The InSAR images that have been coming out from the European and Japanese satellites are astonishing, and give us the most detailed view yet of what happened in the M 7.8 quake.  The satellite images reveal huge changes in land movement across the Hope and Kekerengu faults, as well as several other faults in the region.  To the east of these faults, the land went mostly southwest (see blue area in the figure on the left). In contrast, to the west of these faults the land moved mostly northeastwards (see red area in figure on left). Sharp changes in land movement are visible on the InSAR images, and show us where the faults ruptured to the Earth’s surface.

The satellite images clearly show that Monday’s M7.8 earthquake is one of the most complex earthquakes that has ever been observed. Consistent with observations from geologists of fault displacements on the ground, the InSAR results suggest that the earthquake ruptured at least four different faults, and probably more. The biggest displacements are seen on the Kekerengu, Hope, Hundalee, and Papatea faults.

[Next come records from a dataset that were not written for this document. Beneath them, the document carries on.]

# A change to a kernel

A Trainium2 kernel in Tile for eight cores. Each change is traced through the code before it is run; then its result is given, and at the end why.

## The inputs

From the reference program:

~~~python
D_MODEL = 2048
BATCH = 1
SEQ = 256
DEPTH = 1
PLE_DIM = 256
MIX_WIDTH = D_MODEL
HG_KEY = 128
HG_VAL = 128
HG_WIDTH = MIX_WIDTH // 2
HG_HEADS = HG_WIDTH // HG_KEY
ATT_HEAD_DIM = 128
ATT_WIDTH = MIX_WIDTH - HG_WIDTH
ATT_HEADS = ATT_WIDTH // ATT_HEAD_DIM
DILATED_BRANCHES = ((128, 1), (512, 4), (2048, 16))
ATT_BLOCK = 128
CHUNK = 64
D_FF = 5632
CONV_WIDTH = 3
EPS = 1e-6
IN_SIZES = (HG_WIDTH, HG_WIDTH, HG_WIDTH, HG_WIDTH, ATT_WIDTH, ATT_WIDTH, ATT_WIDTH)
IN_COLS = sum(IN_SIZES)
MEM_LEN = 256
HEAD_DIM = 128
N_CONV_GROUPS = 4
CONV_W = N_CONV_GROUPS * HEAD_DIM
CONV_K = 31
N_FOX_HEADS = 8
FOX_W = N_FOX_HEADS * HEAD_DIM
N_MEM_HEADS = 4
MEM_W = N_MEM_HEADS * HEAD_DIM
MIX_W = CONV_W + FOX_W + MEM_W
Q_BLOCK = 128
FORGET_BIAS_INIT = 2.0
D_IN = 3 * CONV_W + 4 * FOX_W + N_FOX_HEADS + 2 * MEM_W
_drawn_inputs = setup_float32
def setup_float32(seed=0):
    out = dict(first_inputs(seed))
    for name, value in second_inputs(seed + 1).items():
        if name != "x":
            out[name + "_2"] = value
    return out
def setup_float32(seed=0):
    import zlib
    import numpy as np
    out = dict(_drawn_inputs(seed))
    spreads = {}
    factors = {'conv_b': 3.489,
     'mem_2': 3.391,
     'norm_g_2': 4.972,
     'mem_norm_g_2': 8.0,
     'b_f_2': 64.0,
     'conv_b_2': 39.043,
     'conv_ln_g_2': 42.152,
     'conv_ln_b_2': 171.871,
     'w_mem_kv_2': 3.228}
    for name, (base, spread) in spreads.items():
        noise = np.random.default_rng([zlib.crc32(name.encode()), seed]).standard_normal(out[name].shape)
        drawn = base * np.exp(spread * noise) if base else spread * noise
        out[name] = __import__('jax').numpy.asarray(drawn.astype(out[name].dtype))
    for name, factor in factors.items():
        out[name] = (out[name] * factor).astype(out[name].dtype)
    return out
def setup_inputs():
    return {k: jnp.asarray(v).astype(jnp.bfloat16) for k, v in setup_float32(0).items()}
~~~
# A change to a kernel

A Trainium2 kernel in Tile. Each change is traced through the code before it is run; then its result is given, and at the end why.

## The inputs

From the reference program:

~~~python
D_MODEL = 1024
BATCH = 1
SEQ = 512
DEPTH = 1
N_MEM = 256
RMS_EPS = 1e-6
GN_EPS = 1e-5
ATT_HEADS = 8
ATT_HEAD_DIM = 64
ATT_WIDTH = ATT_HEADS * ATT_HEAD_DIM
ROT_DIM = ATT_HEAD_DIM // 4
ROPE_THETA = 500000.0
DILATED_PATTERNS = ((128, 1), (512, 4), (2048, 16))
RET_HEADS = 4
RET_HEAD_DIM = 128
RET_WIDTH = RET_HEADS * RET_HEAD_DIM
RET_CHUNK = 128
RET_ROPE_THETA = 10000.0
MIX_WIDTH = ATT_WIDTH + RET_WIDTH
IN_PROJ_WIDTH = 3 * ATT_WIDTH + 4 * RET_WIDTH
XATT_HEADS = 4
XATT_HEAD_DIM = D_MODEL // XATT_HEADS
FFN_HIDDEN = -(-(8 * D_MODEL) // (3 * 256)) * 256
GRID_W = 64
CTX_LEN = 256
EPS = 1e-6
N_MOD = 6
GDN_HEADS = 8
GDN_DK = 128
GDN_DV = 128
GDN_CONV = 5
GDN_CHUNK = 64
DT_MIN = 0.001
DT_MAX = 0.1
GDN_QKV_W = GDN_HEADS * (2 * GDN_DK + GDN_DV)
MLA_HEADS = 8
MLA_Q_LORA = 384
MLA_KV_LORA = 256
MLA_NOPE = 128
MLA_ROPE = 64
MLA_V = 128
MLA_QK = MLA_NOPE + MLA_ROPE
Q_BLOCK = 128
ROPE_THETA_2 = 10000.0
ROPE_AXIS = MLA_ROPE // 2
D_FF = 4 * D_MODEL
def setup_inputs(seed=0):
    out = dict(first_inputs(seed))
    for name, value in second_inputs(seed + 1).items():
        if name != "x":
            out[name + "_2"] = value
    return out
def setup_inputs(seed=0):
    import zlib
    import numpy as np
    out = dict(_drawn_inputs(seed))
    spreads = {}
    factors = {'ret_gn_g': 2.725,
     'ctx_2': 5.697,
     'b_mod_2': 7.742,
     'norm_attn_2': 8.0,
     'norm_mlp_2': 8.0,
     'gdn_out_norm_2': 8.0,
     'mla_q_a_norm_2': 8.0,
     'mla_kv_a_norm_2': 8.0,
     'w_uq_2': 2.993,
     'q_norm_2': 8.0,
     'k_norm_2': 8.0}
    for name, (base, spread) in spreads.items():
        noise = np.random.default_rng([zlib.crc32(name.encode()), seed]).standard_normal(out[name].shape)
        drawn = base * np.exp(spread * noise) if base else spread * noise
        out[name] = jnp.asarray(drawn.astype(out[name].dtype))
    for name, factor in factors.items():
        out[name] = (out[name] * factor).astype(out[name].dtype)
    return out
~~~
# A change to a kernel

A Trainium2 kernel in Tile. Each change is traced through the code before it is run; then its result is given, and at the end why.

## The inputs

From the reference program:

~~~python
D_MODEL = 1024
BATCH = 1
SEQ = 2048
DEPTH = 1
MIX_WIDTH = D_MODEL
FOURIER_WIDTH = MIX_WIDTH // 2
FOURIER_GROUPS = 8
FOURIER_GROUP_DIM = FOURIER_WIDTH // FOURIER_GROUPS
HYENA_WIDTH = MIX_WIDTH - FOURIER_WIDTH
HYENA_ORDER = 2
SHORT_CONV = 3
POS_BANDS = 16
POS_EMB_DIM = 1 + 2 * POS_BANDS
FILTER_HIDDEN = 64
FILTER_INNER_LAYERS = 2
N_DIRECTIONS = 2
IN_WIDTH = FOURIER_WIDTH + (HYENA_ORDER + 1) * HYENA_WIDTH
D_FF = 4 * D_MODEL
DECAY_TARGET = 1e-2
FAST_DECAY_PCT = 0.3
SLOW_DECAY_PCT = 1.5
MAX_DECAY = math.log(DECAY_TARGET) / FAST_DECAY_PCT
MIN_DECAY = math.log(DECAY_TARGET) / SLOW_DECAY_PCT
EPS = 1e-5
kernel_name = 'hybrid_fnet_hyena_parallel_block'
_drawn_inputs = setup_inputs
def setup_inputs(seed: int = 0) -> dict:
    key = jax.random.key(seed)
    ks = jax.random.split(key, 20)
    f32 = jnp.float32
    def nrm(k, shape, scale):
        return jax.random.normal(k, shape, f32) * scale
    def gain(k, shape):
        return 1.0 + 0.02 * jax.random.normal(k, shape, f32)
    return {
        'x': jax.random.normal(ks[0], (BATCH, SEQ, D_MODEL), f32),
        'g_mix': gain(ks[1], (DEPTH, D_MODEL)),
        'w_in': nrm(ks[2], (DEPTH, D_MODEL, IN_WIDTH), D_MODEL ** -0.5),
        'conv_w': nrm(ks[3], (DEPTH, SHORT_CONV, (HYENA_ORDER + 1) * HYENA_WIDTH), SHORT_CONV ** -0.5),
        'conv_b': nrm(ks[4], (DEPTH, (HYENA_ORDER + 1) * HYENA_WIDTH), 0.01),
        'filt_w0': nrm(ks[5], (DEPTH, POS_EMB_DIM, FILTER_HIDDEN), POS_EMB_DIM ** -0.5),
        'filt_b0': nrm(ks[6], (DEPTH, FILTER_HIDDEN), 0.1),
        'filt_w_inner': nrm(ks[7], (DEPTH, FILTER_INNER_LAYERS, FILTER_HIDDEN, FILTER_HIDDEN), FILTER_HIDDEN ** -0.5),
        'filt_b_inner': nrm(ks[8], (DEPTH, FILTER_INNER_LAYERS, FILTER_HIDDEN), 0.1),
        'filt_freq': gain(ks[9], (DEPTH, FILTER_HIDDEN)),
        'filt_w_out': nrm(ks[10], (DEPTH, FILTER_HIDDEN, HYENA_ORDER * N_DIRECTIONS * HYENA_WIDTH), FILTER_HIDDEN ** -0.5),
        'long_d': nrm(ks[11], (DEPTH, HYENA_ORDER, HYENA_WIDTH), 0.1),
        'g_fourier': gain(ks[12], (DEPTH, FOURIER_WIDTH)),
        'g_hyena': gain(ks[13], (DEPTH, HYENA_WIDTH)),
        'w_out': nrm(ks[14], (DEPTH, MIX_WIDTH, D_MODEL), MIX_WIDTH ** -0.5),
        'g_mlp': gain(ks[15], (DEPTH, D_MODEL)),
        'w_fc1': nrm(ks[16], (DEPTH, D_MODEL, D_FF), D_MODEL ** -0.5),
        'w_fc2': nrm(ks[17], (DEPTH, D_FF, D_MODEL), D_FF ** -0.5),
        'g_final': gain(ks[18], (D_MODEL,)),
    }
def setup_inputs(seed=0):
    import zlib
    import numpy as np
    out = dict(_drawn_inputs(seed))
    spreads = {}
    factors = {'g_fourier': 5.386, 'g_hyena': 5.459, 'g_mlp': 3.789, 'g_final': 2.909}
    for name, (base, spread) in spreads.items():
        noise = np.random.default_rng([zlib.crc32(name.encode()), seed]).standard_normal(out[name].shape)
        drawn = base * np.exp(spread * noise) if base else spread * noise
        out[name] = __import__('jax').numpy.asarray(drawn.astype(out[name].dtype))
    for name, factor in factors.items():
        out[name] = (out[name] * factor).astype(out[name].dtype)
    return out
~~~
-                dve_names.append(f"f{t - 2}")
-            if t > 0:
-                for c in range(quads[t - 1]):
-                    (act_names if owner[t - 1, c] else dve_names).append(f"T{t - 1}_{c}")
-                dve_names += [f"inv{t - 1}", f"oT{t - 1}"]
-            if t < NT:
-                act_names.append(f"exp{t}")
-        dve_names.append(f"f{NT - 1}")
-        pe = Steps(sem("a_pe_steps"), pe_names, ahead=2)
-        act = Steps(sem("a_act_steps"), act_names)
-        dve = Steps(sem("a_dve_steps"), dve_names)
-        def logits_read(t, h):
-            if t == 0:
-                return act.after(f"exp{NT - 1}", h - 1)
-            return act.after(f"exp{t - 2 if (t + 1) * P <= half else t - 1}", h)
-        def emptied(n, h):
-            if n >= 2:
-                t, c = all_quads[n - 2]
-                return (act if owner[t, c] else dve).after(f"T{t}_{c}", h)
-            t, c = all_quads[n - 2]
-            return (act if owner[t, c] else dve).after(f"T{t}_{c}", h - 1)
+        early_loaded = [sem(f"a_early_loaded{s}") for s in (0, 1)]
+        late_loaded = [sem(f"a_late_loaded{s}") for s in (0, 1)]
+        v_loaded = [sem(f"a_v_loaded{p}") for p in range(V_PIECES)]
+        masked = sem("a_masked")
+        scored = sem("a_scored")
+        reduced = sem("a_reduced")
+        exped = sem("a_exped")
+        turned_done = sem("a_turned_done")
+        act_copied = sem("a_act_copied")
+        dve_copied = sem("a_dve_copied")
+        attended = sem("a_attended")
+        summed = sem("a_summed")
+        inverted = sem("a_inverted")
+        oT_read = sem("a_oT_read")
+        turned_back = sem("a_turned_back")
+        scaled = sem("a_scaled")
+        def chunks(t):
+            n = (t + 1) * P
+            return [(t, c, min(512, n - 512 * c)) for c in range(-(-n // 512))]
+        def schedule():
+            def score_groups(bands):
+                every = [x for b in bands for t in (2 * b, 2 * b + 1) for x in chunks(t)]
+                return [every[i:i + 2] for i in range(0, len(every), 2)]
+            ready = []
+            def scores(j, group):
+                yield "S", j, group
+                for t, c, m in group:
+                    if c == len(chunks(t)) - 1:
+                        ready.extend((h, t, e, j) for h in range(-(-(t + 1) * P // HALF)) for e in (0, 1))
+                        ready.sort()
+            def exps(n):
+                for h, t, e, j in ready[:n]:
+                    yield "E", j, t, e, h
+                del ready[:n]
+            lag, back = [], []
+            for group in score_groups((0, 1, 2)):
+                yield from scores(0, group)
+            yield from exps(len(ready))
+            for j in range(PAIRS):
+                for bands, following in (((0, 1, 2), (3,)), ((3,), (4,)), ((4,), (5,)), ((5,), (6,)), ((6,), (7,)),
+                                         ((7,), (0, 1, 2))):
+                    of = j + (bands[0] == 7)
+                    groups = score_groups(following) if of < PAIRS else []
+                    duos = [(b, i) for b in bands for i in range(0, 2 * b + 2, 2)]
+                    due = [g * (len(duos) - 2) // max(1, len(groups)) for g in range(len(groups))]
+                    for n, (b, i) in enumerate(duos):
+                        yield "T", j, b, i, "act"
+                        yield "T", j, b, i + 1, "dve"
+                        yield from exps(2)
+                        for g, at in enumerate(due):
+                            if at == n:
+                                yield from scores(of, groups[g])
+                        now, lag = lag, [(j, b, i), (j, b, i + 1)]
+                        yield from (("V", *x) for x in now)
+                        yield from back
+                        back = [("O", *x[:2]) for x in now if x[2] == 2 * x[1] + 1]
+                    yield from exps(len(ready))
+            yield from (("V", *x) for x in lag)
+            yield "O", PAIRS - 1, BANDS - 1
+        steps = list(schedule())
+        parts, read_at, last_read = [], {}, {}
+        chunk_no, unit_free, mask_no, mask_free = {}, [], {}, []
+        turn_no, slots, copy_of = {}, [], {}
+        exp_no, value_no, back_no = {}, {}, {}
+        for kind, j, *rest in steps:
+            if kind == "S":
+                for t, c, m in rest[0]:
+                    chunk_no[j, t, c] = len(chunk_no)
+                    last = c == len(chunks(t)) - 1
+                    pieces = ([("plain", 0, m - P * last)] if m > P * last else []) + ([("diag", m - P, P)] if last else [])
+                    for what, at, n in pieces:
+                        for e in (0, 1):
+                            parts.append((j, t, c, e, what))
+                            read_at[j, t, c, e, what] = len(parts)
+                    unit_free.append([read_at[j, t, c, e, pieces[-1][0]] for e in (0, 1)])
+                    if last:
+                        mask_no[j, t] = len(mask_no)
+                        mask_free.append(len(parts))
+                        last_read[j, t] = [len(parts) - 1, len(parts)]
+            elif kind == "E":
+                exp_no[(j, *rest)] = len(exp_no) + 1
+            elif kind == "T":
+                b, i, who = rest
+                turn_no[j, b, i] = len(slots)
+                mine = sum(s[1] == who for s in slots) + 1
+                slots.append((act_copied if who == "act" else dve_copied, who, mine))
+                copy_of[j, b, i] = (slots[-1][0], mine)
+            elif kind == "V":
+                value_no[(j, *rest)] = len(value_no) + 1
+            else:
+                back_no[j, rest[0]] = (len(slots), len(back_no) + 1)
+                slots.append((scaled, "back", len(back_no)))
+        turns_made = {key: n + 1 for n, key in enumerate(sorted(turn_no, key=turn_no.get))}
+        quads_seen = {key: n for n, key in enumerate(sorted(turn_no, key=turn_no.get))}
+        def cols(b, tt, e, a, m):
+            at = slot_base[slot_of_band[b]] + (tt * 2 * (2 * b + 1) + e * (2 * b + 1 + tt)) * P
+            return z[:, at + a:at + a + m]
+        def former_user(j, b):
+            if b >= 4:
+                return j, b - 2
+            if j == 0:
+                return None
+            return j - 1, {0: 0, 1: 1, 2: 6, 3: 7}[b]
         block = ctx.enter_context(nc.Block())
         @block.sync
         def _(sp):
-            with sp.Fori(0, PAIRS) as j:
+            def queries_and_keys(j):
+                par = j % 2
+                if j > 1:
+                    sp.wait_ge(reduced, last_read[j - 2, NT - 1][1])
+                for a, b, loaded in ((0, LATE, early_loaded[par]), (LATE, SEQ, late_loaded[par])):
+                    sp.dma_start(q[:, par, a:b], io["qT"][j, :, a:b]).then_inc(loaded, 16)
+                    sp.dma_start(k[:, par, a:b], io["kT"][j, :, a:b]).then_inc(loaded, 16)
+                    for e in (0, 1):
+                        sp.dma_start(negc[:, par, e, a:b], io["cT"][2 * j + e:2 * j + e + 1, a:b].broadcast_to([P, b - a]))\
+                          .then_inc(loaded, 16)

Scientists at GNS have done computer simulations to replicate the ground displacements observed by the satellites and GPS measurements (GeoNet Story on GPS). To fit the InSAR and GPS displacement data, the computer simulations require up to 10 metres of slip across the Kekerengu fault north of Kaikoura. Our scientists are working hard to pull all of the details that they can out of these exciting and important satellite images to better inform our understanding of what happened in the massive quake.

 

 

A perspective 3-D view towards the east coast of the South Island of the results from the computer simulation to determine the amount of movement on faults in the earthquake.  The model shown fits the InSAR and GPS displacements well. The faults are shown as a mesh of rectangles. The colors show the amount of slip on the faults in the model (in meters).  Some portions of the faults (representing the Kekerengu fault) accommodated up to 10 metres of slip

 

Contact Scientist: Ian Hamling, i.hamling@gns.cri.nz


After the Kaikoura Earthquake, the GNS landslide and paleoseismology teams were quick to take to the air on the 14th November to find evidence of the earthquake effects in the landscape. The team were fascinated by the sights they saw from the helicopter. The effects were widespread over an area of 7,000 km2 with estimates that there has been between 80,000 to 100,000 landslides triggered by the earthquake and subsequent aftershocks.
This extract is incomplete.